Linda Jensen leads a relatively quiet life in Westchester County, New York, as the owner of a highly-acclaimed garden. Inherited from her parents, the garden is her pride and joy. What is not so joyful is finding a strange man sprawled near her delphiniums! The mysterious man is sick, unable to do anything more than drink water—and beg for secrecy. Ignoring all alarm bells, Linda sees to his needs, but her caring act takes on unexpected significance, an unpresentable glory.



Seeds of trust, and perhaps love, are planted in Linda’s garden haven. But as secrets are revealed and scandal hits the headlines, the act of caring for this man threatens to tarnish both of their reputations. Like weeds in Linda’s garden, circumstances threaten to choke out their fledgling relationship, and small moments prove to be the biggest influencers—on a national scale.

Product Details

ISBN-13: 9781620208427
Publisher: Emerald House Group, Incorporated
Publication date: 07/01/2018
Pages: 368
Product dimensions: 5.50(w) x 8.40(h) x 0.90(d)

About the Author

Eleanor K. Gustafson has been publishing both fiction and nonfiction since 1978. Her short stories and articles appear in a number of national and local magazines. An Unpresentable Glory is her sixth novel. In many of her stories, Eleanor explores the cosmic struggle between good and evil in light of God’s overarching work of redemption. A graduate of Wheaton College in Illinois, she has been actively involved in church life as a minister's wife, teacher, musician, writer, and encourager. She has enjoyed a variety of experiences, from riding horses to building houses, all of which have helped bring color and humor to her fiction. She and her husband live in Massachusetts, where he taught philosophy for many years. They have traveled extensively, spend time with their three children and eight grandchildren, and enjoy camping at the family forest in Chester, Vermont.

Read an Excerpt

CHAPTER 1

ON HER RETURN FROM CHURCH, Kileenda Jensen discovered a problem, and it had nothing to do with her name. Hardly anyone called her Kileenda. Early on, her parents shortened her name to Leenda, which quickly morphed to Linda. Now she herself, on all but the most serious and sacred of documents, signed herself as Linda. Though her parents, deeply rooted in Westchester County, New York, had made tiresomely sure she knew her uncommon heritage and social standing, Linda herself was comfortable with a plain name because her real worth did not rest on money or position.

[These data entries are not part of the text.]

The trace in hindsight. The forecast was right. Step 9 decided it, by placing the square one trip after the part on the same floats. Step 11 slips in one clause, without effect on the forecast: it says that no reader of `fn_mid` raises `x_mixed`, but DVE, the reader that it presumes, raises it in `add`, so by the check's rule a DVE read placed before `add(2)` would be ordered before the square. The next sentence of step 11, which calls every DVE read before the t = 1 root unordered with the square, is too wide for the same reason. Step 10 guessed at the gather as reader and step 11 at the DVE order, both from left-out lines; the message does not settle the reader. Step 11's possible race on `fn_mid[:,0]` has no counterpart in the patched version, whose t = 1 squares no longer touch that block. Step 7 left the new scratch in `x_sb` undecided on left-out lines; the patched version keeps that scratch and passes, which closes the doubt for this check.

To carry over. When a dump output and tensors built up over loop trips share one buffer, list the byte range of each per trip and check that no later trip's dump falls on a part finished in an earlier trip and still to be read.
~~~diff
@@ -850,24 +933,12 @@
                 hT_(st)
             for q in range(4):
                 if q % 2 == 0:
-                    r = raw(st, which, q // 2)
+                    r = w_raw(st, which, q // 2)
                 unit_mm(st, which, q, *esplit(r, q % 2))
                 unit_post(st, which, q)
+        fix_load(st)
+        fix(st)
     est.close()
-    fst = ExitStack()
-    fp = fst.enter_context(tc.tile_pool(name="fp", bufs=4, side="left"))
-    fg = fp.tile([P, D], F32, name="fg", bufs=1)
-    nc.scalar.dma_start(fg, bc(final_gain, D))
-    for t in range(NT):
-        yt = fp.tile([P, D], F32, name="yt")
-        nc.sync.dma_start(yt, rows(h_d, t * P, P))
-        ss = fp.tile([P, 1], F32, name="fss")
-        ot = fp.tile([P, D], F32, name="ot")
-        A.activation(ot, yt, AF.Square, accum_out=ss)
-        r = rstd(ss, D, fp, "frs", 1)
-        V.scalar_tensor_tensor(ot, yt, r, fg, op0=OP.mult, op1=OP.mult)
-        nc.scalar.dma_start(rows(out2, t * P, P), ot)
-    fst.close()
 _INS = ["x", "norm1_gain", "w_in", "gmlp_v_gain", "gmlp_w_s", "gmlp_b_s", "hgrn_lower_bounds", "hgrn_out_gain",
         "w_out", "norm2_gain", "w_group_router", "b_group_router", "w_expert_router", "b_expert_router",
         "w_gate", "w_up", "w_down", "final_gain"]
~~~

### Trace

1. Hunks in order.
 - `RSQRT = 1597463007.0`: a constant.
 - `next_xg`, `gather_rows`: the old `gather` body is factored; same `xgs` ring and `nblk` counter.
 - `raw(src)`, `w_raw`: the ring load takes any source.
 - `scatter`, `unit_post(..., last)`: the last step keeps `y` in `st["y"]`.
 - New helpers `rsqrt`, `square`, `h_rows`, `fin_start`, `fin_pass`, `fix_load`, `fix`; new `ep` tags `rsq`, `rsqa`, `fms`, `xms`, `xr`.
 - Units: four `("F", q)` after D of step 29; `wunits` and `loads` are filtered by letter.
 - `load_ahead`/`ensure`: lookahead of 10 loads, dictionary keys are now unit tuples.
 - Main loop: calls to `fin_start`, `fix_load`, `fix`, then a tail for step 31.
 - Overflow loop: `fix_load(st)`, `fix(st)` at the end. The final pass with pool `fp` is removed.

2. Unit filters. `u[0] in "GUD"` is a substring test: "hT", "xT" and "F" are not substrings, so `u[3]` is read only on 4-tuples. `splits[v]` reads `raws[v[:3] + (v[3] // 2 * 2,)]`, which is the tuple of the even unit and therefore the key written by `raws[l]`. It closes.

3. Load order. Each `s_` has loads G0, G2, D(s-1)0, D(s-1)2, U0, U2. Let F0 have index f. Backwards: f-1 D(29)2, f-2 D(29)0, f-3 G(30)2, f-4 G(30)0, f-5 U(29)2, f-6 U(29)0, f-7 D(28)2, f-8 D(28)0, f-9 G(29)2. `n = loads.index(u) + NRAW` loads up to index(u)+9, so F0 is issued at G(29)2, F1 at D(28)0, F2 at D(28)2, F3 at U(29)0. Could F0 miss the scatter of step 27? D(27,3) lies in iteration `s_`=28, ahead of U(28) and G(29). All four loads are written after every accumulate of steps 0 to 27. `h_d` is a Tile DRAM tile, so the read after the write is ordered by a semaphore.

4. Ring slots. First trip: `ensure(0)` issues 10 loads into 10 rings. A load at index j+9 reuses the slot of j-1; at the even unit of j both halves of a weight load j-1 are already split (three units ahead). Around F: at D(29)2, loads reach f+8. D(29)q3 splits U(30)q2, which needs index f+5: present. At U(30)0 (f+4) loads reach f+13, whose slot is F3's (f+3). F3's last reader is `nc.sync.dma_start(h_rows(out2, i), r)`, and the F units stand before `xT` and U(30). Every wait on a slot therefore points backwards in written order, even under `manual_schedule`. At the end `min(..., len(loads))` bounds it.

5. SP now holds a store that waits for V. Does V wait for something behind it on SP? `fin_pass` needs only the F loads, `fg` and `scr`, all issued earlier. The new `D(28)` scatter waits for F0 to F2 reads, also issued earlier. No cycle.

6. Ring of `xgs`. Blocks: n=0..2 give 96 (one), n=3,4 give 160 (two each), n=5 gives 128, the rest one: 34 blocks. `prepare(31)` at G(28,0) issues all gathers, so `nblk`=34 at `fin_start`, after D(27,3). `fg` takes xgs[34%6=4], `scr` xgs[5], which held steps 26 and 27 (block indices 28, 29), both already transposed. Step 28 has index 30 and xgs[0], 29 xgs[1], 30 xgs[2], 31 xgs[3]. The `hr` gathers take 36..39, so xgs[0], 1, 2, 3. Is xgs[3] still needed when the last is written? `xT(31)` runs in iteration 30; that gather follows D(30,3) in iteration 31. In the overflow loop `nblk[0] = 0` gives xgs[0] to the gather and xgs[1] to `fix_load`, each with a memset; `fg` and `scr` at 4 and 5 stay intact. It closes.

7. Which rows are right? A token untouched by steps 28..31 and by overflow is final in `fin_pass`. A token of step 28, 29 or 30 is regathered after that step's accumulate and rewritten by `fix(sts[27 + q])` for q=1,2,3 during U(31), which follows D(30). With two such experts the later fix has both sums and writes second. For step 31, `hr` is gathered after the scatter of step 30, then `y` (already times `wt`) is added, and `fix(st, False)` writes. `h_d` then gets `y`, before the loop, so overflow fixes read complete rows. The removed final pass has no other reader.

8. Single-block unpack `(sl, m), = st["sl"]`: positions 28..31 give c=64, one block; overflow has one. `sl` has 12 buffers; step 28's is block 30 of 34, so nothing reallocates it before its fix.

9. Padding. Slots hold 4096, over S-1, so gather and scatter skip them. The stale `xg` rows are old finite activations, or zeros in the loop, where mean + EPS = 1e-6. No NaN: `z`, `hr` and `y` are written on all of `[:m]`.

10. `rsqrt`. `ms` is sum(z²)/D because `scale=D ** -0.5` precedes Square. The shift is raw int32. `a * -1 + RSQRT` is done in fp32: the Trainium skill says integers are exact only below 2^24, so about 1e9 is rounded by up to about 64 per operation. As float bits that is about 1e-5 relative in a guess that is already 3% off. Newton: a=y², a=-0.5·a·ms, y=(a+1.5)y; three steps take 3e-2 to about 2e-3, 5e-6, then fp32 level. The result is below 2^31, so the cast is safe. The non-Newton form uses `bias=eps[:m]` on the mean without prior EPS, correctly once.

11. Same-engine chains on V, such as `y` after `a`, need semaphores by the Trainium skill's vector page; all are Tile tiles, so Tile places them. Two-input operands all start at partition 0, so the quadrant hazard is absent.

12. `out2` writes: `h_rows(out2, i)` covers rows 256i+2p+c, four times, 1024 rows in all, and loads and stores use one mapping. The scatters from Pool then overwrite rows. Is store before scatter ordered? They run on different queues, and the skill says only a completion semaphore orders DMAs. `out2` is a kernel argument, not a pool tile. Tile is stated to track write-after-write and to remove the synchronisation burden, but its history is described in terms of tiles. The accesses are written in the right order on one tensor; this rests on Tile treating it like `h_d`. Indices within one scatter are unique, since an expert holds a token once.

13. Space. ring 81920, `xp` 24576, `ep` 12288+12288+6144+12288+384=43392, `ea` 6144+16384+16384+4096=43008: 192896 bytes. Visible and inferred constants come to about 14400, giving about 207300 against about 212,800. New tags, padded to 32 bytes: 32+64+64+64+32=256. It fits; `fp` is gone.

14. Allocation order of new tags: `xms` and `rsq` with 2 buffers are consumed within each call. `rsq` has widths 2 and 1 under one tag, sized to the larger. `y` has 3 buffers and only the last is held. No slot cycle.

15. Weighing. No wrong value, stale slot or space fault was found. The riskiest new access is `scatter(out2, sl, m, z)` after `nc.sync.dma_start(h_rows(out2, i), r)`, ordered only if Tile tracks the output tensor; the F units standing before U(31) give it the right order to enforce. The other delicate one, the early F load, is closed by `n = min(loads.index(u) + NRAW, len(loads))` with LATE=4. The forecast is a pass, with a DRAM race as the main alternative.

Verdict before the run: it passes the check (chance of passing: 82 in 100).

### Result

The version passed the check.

Her immediate problem lay face-down between her perennial border and clematis arbor — more specifically, a man who looked to be either dead or unconscious. She assumed the less bleak view and spoke to him.

"Hello. Are you all right?" Stupid question. He was obviously not all right, but she could see neither blood nor bruise. Inordinately handsome, yes — but what was wrong?

A gray eye opened tentatively, then closed. "I'm ... in your way."

His voice conjured up Uncle Joshua reading The Velveteen Rabbit. Comforting, caring ... and a hint of a smile, perhaps?

But comforting voices from the past were irrelevant. This man, right now, needed care. She knelt beside him. "What can I do for you? Are you ill? Did you fall?"

"No," he said. "Just. Catch. My. Breath."

"I could call 911. Or take you to a doctor. It's Sunday, but —"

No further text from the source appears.